For years now, it has been well known and well circulated that Djokovic's fatal flaw is his seeming obsession with being loved. He wants so desperately to be cheered, embraced and revered. Whenever he comes across any of the many hostile crowds he is doomed to face in the era of Federer and Nadal kool-aid drinkers, he can usually be seen either desperately going out of his way to win the fans over or cursing their mothers - or executing both simultaneously.

Against Federer, he was put in a position to do the same as 23,000 fans roared for their ageing champion to triumph one last time.
After all these years, the drunken New York crowd that assembled after a lengthy rain interlude conspired to produce one of the most anti-Djokovic crowd displays the Serbian has ever faced.
They cheered every last scrap, from errors to simple missed first serves.
At times they yelled mid-point as the ball crossed over the net to his side of the court; at other times their hollering forced him to discard serves mid-motion and start all over again.
They did their utmost to make life miserable for the only player in the world they know is visibly affected by their taunts no matter the occasion.
But for just about the first time in history, Djokovic largely didn't bite.
Throughout the match, he wore his disgust towards the savages surrounding him for all to see. His disdain was etched across his face from start to finish, but the essential difference between the early hours of Monday and previous days is that was as far as he took it.
Regardless of the score, his attention was reserved for the tennis and the winning.
As the crowd continued their attempts to affect the match, he responded by navigating difficult games with a surgical focus. This could well be the making of Novak Djokovic. After his match, when asked for the umpteenth time in recent years about the blatantly disrespectful crowds, he repeated his most recent stock line of response to the topic.
“I accept the fact. You know, everybody has a choice to support a player that they want to support, and [Federer] absolutely deserves to have the support he does because of all the years and success that he had and the way he carries himself on and off the court. No question about it,” he said.
“Me, I'm there to earn the support, and hopefully in the future I can be in that position.”
But the reality is that it's beginning to look like Djokovic may never be in that position.
Regardless of what he does and how he behaves, even when he isn't being branded arrogant and aloof for the minor transgressions he committed years ago as a youngster, to many Djokovic will always be the man who swooped in and hijacked the Federer and Nadal party.

Even today, four years since he roared into the 2011 season and snatched this era for nobody but himself, some previews before the match still laughably branded the nine-time slam champion and undisputed world number one as the “antagonist” in this rivalry.
Meanwhile, one major publication compared the “majestic” Federer with the apparently “robotic” Djokovic in the same outrageous breath.
Sometimes it's intentional and many times it isn't, but the language used to describe Djokovic by fans and the media alike so often manages to undermine his credentials and his place in the game at every turn.
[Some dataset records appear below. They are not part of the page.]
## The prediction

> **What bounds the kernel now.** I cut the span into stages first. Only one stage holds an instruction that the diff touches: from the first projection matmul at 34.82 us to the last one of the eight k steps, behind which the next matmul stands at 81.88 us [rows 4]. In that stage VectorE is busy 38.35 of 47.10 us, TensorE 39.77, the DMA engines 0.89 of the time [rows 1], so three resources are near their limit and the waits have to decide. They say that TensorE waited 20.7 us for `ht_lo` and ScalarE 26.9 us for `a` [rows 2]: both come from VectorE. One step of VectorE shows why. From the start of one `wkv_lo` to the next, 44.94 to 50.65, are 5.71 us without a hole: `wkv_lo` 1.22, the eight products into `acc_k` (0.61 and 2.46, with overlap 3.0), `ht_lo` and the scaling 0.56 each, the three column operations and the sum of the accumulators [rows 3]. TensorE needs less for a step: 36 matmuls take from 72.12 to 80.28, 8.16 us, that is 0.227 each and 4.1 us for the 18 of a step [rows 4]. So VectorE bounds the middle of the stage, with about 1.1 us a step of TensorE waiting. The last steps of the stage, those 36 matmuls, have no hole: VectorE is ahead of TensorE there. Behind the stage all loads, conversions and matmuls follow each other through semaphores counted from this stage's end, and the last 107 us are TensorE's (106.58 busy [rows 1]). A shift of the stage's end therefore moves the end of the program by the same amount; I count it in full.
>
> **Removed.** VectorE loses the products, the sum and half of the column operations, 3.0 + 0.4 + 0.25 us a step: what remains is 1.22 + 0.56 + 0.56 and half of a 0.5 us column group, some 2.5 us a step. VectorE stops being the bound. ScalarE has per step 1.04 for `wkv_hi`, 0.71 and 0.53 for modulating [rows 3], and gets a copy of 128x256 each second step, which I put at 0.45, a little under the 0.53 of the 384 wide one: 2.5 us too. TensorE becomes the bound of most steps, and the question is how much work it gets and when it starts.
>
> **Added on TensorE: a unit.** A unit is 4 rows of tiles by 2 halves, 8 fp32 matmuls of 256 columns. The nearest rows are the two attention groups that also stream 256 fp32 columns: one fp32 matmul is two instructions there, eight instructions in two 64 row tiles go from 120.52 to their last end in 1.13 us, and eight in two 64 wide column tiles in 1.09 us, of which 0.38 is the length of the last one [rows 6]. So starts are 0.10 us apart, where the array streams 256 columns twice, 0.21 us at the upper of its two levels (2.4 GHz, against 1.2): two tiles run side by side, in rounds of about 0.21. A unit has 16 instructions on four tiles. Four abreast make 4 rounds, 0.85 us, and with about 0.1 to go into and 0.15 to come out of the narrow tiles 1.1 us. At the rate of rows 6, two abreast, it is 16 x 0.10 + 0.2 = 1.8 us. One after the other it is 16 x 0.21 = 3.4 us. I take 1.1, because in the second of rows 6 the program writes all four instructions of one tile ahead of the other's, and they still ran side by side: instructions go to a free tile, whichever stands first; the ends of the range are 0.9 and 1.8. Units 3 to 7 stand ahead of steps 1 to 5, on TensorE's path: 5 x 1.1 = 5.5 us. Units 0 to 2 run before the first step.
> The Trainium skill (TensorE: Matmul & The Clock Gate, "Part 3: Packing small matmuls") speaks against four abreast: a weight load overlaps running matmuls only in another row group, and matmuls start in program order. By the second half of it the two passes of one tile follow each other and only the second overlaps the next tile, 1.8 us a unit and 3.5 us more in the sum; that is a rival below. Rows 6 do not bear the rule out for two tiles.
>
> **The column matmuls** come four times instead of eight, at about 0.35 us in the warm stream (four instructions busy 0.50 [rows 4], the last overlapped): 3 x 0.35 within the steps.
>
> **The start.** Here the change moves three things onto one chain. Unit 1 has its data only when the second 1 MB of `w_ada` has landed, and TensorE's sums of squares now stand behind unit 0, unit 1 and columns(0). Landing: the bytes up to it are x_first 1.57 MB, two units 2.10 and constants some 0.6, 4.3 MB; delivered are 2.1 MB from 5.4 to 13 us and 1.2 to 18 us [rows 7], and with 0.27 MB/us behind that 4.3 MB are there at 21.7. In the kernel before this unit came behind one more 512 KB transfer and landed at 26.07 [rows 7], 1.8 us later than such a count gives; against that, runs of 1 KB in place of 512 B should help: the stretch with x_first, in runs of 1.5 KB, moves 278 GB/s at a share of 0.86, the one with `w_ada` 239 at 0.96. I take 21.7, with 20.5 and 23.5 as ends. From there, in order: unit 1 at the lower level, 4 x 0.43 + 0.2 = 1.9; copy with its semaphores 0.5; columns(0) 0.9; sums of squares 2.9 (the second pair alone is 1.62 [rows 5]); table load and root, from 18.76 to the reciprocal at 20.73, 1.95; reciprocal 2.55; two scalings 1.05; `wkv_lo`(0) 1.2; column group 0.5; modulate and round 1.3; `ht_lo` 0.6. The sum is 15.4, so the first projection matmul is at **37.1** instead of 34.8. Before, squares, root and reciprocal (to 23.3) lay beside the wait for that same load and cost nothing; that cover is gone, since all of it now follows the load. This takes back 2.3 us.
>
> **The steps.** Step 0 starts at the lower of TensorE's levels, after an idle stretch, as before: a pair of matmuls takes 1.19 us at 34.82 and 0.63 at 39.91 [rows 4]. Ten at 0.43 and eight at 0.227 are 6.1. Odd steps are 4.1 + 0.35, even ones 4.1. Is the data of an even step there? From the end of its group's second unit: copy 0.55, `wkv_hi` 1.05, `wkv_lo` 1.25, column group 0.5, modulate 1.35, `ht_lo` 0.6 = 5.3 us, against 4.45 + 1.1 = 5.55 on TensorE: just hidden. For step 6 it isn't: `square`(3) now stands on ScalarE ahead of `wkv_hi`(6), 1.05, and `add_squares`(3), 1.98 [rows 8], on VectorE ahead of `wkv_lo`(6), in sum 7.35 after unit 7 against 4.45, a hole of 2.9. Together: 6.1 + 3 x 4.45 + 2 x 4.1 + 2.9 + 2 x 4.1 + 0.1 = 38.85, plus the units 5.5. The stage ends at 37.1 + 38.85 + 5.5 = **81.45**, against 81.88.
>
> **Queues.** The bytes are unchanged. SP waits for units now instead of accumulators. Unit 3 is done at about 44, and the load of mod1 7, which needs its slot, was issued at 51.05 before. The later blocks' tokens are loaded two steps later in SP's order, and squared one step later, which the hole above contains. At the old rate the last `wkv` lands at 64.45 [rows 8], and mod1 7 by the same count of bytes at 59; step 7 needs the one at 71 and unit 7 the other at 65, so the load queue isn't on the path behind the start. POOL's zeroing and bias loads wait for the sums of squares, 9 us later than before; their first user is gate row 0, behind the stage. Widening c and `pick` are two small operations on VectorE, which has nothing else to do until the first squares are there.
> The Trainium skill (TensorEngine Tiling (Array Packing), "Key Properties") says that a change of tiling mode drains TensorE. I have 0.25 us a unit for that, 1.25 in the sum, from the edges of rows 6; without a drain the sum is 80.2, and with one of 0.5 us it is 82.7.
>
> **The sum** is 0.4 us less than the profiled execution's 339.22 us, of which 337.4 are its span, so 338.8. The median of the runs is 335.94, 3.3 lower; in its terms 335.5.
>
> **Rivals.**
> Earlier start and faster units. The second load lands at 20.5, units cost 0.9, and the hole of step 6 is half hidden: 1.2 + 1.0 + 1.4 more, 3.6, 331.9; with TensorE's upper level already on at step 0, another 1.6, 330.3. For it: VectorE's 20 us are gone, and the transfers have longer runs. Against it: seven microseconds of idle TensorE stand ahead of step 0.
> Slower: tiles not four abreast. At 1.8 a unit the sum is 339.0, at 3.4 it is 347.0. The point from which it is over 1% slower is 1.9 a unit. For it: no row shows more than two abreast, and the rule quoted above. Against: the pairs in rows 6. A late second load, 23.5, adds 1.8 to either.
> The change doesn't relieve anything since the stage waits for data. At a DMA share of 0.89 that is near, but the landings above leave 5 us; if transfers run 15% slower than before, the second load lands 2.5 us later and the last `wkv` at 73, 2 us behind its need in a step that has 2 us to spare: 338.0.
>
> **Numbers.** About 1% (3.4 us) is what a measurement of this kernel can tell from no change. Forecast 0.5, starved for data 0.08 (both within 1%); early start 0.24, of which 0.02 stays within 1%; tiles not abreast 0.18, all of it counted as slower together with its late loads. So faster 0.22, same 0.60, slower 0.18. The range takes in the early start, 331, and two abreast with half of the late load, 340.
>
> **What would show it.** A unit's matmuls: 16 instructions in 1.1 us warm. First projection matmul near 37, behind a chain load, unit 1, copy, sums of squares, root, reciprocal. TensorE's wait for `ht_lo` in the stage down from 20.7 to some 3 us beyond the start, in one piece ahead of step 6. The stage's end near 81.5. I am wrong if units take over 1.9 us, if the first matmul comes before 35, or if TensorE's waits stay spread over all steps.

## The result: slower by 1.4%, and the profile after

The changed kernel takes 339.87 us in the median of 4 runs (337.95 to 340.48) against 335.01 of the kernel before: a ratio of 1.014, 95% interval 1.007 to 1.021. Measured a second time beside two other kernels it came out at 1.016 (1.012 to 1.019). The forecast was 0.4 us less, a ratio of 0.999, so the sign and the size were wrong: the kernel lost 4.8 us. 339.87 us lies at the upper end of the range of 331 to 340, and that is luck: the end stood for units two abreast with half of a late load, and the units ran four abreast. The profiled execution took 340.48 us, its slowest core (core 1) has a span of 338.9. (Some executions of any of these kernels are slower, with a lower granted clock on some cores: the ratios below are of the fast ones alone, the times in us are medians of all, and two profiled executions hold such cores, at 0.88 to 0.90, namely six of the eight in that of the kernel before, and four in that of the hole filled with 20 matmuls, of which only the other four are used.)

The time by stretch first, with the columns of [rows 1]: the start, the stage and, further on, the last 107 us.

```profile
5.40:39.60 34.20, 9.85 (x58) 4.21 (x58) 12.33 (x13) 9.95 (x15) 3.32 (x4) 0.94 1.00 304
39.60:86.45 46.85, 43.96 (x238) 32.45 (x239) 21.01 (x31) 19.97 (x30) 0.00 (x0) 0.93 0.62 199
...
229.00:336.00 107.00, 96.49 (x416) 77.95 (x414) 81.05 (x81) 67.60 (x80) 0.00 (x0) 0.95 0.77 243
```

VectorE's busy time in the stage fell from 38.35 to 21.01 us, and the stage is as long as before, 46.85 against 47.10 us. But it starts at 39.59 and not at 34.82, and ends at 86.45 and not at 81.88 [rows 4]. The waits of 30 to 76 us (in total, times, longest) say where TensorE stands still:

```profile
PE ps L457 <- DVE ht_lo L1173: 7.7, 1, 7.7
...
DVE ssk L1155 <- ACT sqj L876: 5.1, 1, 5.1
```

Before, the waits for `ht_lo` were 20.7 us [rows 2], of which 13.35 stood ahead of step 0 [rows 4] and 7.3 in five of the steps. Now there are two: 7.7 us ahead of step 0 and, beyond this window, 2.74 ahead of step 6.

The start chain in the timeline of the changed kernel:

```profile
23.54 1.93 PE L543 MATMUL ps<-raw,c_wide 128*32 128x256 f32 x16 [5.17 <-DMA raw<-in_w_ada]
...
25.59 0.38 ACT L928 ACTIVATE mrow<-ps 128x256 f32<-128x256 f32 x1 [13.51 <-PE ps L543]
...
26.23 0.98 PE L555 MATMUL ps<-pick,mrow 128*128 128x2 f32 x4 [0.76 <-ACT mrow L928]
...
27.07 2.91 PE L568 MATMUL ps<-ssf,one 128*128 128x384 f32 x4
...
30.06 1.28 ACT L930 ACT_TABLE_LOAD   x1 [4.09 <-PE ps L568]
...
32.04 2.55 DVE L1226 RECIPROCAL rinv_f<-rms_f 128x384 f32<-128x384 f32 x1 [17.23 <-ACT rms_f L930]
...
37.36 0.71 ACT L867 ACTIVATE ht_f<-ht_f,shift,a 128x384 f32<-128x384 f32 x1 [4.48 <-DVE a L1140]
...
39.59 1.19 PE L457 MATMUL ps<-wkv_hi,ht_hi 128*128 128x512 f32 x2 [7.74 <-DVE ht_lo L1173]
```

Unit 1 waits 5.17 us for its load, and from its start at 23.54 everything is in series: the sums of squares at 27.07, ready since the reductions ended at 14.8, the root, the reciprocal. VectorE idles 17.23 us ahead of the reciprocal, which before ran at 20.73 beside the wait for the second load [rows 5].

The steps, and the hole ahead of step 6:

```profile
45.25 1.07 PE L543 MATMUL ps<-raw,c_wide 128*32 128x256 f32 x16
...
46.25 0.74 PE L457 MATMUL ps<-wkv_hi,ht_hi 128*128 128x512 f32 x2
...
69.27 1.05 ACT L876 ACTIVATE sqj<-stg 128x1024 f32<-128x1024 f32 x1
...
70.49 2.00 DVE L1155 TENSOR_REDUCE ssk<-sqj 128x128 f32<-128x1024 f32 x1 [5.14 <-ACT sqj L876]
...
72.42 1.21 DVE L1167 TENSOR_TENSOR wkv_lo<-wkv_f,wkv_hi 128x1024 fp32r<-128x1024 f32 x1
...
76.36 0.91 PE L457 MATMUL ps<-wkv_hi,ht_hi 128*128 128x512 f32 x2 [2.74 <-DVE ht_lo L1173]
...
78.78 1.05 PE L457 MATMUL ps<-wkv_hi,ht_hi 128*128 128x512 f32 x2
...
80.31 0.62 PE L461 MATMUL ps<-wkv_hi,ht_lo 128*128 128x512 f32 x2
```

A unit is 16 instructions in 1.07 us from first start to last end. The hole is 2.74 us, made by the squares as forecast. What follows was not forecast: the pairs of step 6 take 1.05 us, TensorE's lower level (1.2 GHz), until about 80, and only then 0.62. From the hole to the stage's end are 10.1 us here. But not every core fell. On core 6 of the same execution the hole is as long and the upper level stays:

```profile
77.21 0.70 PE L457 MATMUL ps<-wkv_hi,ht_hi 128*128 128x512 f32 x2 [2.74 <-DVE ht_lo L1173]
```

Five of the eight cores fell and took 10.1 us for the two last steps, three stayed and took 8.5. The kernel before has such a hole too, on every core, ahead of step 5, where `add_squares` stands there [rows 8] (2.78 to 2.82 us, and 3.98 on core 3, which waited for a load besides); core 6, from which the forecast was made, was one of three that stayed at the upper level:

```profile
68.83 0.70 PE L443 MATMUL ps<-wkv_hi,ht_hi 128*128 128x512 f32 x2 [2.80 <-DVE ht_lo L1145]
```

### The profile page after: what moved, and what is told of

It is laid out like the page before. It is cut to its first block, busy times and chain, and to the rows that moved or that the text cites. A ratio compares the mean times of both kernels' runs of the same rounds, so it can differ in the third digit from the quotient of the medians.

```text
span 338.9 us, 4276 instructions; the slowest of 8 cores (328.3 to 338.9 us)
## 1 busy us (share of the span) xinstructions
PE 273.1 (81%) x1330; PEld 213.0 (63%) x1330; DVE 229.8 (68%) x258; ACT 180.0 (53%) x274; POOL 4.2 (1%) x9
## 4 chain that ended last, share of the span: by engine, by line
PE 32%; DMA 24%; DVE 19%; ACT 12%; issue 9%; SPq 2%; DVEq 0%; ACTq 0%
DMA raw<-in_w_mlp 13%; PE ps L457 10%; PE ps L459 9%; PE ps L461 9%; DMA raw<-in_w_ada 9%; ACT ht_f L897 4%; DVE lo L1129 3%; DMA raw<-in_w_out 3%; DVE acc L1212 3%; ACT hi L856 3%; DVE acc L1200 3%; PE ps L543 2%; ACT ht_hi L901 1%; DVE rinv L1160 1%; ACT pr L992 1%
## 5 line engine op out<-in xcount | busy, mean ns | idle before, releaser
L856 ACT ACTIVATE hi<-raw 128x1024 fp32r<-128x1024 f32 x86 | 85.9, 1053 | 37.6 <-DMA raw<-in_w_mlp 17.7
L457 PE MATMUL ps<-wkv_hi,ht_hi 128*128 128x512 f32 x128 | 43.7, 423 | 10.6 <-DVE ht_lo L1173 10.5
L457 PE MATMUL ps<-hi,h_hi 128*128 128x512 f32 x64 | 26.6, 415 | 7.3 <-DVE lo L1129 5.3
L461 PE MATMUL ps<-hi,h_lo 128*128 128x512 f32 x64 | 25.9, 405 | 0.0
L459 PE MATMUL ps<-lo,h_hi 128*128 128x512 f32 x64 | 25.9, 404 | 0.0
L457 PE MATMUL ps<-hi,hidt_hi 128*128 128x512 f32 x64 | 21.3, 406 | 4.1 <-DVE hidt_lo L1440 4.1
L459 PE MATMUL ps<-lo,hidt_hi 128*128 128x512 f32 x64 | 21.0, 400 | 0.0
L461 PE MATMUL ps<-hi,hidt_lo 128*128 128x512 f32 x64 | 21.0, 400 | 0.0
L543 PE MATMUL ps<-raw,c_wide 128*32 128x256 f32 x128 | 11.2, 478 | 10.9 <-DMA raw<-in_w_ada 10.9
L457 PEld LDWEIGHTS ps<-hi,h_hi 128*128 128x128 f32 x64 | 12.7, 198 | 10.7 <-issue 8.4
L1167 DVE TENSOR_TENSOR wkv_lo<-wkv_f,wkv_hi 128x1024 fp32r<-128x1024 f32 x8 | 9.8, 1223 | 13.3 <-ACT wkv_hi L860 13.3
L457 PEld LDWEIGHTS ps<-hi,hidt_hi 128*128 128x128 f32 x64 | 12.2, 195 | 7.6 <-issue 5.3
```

The significance of Djokovic's US Open victory cannot be overstated.
It doesn't merely place him alongside the elite of the elite with his slam tally reaching double figures, it doesn't simply wrap up what will go down as one of the greatest seasons of all time, and it doesn't merely punctuate the season that has indelibly etched his name in the history books as an all-time great with an exclamation mark.
More than anything, this year has made it clear beyond any doubt that Novak Djokovic is at the height of his glorious powers with only an ageing 34-year-old and Federer's omnipresent fans his greatest current rivals.
The slams he could win and the history he could chase over the coming seasons are endless.
With that in mind, it could just be that his new-found ability to finally accept he cannot change the way the crowd responds to him may play a decisive role in how many more times he scales to his player box with nothing but a smile and a victory on his mind.